Its funny, 'cause its true.

Seriously - if you want a deep intuitive understanding of orbial mechanics, drop a weekend or two into the kerbal space program.

Cheddite Cheese is of course correct - I look at it this way - there is no free lunch in physics - if it took a _lot_ of energy to acheive an orbit, it will take lot lot of energy to de-orbit it.

Throwing something away from an orbiting object will put a very very little wobble in its orbit.

When you throw your thing at the earth from the ISS - think about the _whole_ orbit - at the moment you throw the object, it will still be travelling horizontally at the same speed it was before - but vertically, it will be travelling toward the earth at 1 meter per second faster.

Now 1/4 of an orbit later - the object still has that same 1 meter per second speed in the direction you threw it - but now, because its travelled 1/4 of the way round - that extra speed is now horizonal - your object is orbiting faster !

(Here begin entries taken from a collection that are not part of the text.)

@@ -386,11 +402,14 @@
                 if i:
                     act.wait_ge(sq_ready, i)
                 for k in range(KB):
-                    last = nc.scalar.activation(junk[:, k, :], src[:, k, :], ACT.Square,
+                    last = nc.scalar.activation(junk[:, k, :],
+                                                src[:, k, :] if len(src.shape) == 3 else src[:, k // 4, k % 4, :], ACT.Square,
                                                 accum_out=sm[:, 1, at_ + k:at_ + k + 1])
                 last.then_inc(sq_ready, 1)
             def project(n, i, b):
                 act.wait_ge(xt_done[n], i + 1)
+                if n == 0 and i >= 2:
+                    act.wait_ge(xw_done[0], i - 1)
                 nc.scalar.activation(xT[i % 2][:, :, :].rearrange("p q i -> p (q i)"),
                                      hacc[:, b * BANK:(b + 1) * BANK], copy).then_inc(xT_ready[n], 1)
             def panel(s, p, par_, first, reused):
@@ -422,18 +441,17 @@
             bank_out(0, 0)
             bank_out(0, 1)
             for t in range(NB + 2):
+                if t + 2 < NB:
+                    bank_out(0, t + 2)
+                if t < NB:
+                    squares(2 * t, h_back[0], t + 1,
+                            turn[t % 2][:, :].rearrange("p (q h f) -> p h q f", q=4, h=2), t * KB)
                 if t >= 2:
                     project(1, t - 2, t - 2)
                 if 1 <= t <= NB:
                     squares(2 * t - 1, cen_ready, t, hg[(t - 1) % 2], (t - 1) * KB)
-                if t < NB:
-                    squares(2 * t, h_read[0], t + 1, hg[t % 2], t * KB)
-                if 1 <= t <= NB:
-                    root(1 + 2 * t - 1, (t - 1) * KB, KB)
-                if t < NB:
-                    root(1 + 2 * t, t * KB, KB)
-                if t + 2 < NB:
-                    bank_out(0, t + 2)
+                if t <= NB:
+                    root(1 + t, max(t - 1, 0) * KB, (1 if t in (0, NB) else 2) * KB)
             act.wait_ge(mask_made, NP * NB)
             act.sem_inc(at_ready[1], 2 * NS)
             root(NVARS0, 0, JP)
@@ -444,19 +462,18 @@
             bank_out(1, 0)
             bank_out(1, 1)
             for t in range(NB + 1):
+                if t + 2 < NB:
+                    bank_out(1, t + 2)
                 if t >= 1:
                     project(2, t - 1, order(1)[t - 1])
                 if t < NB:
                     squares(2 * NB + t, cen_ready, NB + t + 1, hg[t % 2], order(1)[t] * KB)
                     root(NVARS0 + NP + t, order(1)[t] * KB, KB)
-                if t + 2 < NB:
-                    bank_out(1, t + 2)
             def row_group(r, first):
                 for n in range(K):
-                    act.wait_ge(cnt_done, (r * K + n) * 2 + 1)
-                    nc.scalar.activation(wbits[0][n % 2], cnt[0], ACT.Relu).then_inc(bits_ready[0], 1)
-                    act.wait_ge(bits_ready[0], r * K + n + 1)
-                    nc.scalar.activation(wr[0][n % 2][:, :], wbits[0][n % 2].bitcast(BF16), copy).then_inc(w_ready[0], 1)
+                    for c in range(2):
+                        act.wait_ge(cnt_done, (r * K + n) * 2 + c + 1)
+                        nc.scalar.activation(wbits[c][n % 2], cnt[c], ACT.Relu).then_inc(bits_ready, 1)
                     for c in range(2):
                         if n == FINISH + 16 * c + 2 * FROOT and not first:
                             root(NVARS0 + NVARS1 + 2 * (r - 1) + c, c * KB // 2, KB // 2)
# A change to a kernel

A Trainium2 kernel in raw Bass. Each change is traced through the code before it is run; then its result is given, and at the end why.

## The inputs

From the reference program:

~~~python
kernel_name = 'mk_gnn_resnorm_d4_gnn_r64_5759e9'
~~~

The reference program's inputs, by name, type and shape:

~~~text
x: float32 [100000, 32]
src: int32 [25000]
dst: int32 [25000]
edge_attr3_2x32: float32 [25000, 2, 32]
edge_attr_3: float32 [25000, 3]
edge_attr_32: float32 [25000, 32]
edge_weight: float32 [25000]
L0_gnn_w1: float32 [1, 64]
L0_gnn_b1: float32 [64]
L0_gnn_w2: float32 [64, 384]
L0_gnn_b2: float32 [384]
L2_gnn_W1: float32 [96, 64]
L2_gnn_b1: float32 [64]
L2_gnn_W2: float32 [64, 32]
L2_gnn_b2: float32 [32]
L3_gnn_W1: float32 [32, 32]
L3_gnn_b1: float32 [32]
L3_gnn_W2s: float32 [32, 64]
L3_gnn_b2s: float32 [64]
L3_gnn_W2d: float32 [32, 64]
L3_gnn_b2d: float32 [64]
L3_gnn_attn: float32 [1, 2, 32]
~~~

Another 1/4 of an orbit, and your object is now moving vertically away from the earth at 1 meter per second faster than it would have otherwise been - but the horizontal speed would be the same as just before you threw it.

..another 1/4 - and its orbiting slower.

Kerbal Space Program. Its grouse.

blogfast25 - 22-5-2015 at 18:45

Quote: Originally posted by ahill  
Cheddite Cheese is of course correct - I look at it this way - there is no free lunch in physics - if it took a _lot_ of energy to acheive an orbit, it will take lot lot of energy to de-orbit it.



You may well be right about everything else but what you write there is nonsense. The energy you put in to get an object into orbit is the same as the energy you get back de-orbiting it: Conservation of Energy. You don't somehow put in that energy twice.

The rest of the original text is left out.